Sergei Brezkun, a professor at the Russian Academy of Military Sciences, said missile defense and a reduced Russian nuclear arsenal would embolden the United States to take dangerous risks. "When a person gets an advantage, he can go too far," Brezkun said. "Unfortunately, further cuts would not only leave Russia more vulnerable, but strategic stability in the world will be more vulnerable."
Talks on tactical weapons
The Obama administration has said that it wants the next stage of negotiations to include tactical nuclear weapons, of which the United States has about 500 in its active arsenal and Russia about 2,000.
But Russian officials say that such talks must be linked to NATO's superior conventional forces, as well as missile defense, and that the United States must first withdraw its nuclear weapons from Europe, where some allies want them to remain as a symbol of U.S. commitment to defending the continent.
Pavel Podvig, an arms-control researcher at Stanford University, said a new round of talks trying to balance U.S. forces against Russian ones would only open "a can of worms." If the new treaty fosters enough trust, though, the two nations might agree that tactical nuclear weapons have no military value and treat them as a safety issue, he said. "You have to approach it as securing something that is dangerous and useless," Podvig said.

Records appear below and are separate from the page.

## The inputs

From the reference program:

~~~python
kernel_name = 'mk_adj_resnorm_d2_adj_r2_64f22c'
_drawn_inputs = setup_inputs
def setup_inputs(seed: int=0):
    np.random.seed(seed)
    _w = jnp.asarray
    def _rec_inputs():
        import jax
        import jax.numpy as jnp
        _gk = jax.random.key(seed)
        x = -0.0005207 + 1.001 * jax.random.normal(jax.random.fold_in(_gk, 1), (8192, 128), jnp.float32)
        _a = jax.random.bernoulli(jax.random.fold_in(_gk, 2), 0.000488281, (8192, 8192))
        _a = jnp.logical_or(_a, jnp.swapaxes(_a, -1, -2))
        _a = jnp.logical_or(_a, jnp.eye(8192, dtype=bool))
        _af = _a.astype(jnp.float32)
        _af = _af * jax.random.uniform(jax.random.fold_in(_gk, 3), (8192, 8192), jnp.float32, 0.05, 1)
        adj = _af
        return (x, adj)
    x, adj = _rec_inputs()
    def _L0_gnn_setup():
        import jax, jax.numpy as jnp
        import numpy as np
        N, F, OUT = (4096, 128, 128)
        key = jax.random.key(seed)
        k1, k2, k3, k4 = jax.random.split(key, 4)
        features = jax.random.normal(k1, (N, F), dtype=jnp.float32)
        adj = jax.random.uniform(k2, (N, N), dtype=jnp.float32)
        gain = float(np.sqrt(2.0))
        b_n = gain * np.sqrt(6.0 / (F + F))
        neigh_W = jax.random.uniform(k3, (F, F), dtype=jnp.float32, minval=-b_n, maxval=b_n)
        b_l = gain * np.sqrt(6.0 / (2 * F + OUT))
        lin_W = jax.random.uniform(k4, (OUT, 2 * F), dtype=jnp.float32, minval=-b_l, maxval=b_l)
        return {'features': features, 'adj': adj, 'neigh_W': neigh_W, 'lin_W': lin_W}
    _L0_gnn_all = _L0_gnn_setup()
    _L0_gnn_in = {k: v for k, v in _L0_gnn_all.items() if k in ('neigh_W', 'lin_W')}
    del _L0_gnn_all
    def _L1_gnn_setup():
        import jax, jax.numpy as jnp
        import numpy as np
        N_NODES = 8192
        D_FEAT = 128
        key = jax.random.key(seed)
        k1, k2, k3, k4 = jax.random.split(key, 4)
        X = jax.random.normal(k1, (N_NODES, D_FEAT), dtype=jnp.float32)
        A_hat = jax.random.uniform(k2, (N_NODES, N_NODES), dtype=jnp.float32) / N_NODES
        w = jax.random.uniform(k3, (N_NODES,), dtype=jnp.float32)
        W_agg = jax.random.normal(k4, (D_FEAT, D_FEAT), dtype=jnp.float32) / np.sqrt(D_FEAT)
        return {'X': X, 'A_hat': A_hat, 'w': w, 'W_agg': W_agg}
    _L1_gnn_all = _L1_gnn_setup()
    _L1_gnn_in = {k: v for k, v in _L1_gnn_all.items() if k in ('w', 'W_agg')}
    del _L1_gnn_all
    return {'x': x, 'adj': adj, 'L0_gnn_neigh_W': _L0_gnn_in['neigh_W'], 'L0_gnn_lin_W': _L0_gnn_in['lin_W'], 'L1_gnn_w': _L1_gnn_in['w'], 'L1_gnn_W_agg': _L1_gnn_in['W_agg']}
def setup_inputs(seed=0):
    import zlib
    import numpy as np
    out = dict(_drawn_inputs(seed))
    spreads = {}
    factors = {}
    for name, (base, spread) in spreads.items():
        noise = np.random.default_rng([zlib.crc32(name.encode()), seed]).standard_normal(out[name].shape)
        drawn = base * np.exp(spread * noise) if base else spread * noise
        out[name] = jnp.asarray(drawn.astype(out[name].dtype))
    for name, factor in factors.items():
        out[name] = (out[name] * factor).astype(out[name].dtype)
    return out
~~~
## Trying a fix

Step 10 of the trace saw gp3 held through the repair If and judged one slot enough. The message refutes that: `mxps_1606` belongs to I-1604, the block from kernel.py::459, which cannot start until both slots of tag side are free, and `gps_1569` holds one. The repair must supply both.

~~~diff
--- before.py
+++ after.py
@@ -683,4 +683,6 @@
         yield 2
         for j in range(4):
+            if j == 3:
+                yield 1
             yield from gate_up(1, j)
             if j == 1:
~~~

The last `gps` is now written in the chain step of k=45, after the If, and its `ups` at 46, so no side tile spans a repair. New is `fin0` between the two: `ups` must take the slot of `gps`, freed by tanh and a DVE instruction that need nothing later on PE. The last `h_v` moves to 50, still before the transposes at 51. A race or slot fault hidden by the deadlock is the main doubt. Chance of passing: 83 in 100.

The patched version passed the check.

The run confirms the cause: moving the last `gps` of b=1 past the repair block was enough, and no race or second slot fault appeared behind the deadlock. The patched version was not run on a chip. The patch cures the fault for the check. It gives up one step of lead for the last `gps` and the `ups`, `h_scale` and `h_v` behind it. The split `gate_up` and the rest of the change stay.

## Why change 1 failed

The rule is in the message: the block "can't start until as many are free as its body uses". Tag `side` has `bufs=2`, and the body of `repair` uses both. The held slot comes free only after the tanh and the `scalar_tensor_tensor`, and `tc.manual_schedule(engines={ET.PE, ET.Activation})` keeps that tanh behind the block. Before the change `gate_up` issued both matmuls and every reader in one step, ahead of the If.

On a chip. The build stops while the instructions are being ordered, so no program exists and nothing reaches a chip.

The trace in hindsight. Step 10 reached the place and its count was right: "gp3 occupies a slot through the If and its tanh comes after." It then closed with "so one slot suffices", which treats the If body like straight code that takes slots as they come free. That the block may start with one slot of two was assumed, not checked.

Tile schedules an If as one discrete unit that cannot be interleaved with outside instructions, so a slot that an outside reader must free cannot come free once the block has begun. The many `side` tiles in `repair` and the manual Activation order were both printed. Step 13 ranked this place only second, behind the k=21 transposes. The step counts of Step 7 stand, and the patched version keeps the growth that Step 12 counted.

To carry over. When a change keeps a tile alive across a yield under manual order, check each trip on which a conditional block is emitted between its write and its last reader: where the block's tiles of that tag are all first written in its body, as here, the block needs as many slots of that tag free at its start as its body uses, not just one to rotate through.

Experts say further nuclear cuts would certainly face resistance from the Russian military. But Alexander Golts, an author and military analyst, said there is a growing consensus within the leadership that Russia's vast arsenal far exceeds its needs and is draining funds needed for conventional arms that might actually be used in a war.
"Military people who are professional know that, with or without this treaty, Russia has to reduce its arsenal," he said. "All these conservatives talking about the treaty not being good for Russia, it's just militaristic rhetoric. It has nothing to do with reality."